他把雪茄叼回嘴里,看向里奥。
里奥直接走到他面前,压低了声音。
“因为华盛顿已经不看好实业了,看看这次他们对待断供的态度。白宫的那帮幕僚宁愿看着匹兹堡的药房关门,也要保住辉瑞和强生的定价权。”
“这背后的逻辑非常简单,在现在的资本架构里,医药和金融的收割效率远高于你们这种流汗的行业,他们已经把医药和保险变成了某种金融衍生品,把你们这些挖煤和发电的看作是可以随时牺牲的过时产能。”
“看看数据吧。”
“医药行业的平均利润率是能源行业的两倍,游说预算是你们的三倍。”
“在国会山,他们的声音比你们大。在税法里,他们的漏洞比你们多。”
里奥继续说道:“我的药品透明法案本质上是在帮你们这些实业商削减行政成本。每一分被挤掉的医药泡沫,最终都会变成工人的医疗保险盈余。”
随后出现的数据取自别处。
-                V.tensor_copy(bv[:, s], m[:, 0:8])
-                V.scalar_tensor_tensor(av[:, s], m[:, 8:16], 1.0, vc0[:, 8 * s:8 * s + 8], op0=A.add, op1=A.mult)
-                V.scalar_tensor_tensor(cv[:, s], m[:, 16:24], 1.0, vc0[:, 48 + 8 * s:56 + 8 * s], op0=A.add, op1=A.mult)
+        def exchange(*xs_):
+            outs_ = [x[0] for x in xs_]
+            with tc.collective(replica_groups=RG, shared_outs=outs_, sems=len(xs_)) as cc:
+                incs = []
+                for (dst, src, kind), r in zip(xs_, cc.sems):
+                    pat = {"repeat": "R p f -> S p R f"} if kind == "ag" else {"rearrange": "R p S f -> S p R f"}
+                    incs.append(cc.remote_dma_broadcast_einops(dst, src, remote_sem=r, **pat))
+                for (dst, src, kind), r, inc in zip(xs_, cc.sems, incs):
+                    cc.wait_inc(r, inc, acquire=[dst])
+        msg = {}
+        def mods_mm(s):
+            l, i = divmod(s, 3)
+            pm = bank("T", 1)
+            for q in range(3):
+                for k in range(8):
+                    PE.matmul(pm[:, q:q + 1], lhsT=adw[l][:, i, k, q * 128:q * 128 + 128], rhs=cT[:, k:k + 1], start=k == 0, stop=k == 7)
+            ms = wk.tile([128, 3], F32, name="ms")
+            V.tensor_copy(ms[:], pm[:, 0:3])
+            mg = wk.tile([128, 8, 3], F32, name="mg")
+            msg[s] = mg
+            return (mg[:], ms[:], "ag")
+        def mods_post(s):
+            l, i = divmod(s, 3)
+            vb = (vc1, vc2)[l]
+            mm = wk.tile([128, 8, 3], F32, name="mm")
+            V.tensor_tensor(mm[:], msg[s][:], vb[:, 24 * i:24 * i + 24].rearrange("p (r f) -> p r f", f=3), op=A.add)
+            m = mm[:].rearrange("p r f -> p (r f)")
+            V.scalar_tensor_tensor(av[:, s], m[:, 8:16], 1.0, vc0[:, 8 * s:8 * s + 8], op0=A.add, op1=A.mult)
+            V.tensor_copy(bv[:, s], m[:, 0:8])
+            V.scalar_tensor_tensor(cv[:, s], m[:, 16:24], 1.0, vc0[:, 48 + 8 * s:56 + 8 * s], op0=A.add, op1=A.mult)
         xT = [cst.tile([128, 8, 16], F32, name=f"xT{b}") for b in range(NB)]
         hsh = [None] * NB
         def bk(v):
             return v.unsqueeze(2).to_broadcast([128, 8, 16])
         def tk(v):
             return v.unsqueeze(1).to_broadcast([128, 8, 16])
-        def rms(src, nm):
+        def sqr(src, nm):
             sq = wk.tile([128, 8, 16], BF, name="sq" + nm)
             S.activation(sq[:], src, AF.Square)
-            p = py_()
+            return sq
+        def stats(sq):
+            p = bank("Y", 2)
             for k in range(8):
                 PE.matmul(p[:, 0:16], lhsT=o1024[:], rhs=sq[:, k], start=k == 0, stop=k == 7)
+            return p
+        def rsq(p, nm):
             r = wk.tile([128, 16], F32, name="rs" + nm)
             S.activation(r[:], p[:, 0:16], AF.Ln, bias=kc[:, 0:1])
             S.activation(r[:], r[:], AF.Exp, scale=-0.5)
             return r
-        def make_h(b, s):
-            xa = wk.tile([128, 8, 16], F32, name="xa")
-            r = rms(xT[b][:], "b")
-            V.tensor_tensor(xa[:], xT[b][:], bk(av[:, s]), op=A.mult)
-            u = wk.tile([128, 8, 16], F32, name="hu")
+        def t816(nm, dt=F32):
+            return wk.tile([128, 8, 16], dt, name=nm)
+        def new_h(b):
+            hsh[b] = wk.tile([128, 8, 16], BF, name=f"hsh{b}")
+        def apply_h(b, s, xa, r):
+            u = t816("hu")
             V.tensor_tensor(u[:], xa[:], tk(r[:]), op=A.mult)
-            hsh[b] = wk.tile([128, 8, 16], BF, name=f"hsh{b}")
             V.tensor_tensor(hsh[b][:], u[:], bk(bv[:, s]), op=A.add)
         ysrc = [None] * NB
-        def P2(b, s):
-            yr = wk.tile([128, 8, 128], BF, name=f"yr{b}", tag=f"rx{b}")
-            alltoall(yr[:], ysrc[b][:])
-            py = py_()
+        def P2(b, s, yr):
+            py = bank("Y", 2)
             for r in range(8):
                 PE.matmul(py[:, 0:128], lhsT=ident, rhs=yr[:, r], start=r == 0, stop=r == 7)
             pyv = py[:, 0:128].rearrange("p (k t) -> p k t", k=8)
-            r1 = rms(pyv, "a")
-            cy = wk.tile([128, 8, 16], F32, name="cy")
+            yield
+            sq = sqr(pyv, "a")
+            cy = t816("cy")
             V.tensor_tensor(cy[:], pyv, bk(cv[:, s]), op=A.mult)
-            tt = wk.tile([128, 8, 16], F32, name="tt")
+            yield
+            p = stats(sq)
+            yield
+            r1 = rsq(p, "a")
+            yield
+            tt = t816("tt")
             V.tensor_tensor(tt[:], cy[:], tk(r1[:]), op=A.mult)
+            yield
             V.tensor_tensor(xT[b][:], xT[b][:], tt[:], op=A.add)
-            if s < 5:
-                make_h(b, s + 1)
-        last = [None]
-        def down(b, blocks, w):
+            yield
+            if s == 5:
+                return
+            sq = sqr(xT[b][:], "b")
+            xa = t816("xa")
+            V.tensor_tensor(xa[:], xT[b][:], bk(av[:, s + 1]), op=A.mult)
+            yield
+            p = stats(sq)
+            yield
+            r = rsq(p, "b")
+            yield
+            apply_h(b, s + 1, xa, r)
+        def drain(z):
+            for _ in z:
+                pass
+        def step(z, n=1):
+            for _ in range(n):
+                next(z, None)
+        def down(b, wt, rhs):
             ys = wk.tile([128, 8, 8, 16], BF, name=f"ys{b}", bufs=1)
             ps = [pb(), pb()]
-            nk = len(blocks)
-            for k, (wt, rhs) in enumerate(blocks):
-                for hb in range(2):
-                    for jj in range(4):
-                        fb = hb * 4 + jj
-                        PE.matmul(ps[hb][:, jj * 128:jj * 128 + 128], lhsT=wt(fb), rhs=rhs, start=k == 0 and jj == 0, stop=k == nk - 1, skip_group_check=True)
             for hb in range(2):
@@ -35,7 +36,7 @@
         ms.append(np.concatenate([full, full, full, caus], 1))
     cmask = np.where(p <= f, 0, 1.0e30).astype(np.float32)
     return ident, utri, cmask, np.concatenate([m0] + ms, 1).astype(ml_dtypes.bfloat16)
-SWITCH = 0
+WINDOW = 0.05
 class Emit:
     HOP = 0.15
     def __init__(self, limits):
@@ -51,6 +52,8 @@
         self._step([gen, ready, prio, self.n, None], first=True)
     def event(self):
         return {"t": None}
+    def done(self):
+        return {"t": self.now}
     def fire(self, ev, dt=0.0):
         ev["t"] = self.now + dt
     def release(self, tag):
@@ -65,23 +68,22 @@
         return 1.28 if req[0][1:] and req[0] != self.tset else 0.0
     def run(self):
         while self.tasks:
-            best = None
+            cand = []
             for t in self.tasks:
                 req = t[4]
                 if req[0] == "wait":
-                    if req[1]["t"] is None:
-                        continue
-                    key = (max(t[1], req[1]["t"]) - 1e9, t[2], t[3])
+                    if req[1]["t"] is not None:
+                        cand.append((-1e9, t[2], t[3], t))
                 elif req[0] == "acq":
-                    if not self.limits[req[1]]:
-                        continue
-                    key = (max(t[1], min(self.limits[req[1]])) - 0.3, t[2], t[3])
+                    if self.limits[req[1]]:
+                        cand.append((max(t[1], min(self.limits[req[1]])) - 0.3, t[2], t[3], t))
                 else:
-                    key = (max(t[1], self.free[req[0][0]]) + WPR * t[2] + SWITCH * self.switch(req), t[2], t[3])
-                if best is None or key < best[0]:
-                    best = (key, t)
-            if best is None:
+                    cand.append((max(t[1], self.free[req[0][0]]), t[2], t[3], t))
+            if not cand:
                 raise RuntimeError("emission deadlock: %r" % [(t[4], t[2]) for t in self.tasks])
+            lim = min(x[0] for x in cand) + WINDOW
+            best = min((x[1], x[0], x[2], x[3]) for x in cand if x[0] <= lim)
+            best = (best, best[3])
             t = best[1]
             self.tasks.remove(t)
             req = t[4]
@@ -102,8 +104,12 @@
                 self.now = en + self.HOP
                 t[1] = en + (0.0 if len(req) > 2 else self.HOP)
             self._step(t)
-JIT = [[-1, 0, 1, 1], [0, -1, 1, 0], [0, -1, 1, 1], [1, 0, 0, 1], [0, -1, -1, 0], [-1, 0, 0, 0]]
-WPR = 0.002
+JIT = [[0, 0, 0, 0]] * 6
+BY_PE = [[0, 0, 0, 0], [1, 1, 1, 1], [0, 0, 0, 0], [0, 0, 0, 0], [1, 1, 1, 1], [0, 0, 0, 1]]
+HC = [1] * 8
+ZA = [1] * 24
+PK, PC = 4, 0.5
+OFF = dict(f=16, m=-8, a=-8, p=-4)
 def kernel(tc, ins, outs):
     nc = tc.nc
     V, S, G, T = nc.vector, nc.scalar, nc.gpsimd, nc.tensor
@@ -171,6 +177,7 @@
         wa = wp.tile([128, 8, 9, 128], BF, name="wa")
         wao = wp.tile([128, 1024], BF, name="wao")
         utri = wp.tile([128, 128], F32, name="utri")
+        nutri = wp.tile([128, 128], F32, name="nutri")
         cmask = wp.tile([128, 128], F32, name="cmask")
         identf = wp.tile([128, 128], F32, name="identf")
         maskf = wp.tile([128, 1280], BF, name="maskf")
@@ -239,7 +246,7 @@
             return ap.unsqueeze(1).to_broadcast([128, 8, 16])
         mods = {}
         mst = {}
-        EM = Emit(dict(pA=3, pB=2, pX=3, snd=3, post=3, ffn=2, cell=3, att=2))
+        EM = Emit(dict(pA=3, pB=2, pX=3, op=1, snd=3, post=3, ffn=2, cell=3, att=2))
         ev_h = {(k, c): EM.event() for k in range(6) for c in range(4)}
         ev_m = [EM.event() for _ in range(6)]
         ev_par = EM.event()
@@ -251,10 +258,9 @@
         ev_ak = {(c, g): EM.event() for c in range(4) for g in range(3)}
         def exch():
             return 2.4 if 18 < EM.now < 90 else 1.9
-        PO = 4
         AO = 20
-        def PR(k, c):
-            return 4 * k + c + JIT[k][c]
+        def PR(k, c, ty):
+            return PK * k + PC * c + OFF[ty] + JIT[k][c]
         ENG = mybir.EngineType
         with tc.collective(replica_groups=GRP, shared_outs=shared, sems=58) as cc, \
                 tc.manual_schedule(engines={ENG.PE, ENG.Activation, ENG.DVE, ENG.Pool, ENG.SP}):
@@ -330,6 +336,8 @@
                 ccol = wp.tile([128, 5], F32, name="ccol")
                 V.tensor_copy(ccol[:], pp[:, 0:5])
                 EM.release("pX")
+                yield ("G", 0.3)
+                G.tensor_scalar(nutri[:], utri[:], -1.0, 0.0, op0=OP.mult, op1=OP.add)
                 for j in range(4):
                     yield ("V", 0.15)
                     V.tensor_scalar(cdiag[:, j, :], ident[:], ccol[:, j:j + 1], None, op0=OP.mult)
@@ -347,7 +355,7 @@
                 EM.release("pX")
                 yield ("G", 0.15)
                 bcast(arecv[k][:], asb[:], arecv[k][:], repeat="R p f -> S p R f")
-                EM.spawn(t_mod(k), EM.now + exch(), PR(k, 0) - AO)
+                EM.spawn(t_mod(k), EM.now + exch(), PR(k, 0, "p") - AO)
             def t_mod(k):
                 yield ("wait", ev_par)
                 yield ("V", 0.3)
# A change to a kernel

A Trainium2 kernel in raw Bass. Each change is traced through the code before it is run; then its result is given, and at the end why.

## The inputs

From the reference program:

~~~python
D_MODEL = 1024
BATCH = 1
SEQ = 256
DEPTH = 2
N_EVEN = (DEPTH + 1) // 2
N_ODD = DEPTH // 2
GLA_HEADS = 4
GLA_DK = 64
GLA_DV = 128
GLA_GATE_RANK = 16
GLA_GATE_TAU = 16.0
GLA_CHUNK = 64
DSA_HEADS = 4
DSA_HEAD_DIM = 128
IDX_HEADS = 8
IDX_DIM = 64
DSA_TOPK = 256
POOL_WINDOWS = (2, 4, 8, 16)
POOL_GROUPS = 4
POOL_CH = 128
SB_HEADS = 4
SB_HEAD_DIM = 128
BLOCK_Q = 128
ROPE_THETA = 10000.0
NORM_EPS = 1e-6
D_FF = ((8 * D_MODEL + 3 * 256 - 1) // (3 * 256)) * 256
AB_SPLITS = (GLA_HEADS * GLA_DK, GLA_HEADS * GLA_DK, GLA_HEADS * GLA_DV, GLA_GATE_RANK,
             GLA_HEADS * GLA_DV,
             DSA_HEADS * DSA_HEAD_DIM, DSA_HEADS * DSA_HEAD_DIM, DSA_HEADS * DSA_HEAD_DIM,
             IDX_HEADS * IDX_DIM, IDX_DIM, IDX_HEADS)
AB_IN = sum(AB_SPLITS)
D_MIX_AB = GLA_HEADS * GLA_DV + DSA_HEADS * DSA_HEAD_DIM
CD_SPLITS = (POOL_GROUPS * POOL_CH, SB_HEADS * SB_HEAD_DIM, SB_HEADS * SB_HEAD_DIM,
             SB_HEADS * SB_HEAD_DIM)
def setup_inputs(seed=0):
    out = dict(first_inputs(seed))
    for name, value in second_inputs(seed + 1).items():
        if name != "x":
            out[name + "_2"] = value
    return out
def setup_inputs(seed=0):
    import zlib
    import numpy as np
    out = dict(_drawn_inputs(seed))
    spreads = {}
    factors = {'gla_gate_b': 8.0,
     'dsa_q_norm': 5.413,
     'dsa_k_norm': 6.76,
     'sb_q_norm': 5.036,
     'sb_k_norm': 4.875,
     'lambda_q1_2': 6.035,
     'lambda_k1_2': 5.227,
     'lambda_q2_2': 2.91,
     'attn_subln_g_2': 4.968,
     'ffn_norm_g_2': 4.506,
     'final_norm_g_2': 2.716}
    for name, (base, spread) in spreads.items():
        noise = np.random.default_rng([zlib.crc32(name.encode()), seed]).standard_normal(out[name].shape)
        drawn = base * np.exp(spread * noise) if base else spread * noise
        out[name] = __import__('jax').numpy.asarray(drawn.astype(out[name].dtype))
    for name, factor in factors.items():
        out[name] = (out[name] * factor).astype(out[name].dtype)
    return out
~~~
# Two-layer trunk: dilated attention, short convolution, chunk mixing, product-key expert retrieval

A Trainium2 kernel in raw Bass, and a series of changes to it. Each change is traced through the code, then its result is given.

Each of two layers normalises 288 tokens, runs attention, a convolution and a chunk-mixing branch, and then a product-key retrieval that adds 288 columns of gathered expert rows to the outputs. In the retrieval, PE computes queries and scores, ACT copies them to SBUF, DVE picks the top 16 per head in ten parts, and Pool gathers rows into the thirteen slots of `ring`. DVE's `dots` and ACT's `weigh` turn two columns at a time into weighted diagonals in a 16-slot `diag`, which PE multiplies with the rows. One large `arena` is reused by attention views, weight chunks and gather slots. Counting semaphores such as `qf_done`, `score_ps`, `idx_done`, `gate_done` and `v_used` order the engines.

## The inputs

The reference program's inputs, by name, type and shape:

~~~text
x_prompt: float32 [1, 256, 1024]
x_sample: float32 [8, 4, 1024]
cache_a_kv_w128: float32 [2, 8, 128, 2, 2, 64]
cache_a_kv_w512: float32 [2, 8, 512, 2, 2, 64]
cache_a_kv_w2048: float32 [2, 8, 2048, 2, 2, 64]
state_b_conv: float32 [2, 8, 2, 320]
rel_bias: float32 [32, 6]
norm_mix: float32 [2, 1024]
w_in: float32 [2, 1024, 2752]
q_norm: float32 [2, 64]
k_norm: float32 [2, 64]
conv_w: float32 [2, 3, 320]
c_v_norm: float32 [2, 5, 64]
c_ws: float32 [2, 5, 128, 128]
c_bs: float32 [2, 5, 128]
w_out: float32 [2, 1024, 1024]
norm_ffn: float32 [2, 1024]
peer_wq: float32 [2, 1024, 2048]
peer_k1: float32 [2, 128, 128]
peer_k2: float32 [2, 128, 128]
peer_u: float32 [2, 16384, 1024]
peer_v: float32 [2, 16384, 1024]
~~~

“那意味着工厂的用工成本会下降,你们的利润会提高。”
“但是,那些药企不愿意吐出这块肉。”
“他们宁愿饿死匹兹堡,宁愿让宾夕法尼亚的工业复兴计划流产,也要保住他们的超额利润。”
“他们在吸你们的血,斯特林先生。”
“他们在用你们的电,你们的气,生产出天价的药,然后反过来用这笔钱在华盛顿收买议员,制定对你们不利的政策。”
“我们要搞清楚到底是谁在养活美国。”
里奥继续鼓动着斯特林:“是那些坐在恒温办公室里倒卖专利、靠收割病人致富的医药买办?还是我们这些顶着风雪挖煤、发电、建工厂的实业家?”
“既然华盛顿的官僚和药企金主们锁死了宾州的生路,那么宾州作为能源产地,有权优先保障本地工业安全。”
里奥的话戳中了斯特林的痛点。
确实,在过去的十年里,能源行业在华盛顿的日子越来越难过。
环保法规层出不穷,碳税压力越来越大,而医药巨头们却混得风生水起。
虽然里奥的话很有煽动性,但斯特林还是笑了笑:“里奥,我不是第一天跟医药行业打交道了。”
斯特林向后靠在椅背上。
“我很清楚你现在的处境,你的那个《药品福利透明与公平法案》虽然是个好东西,但你太贪心了。”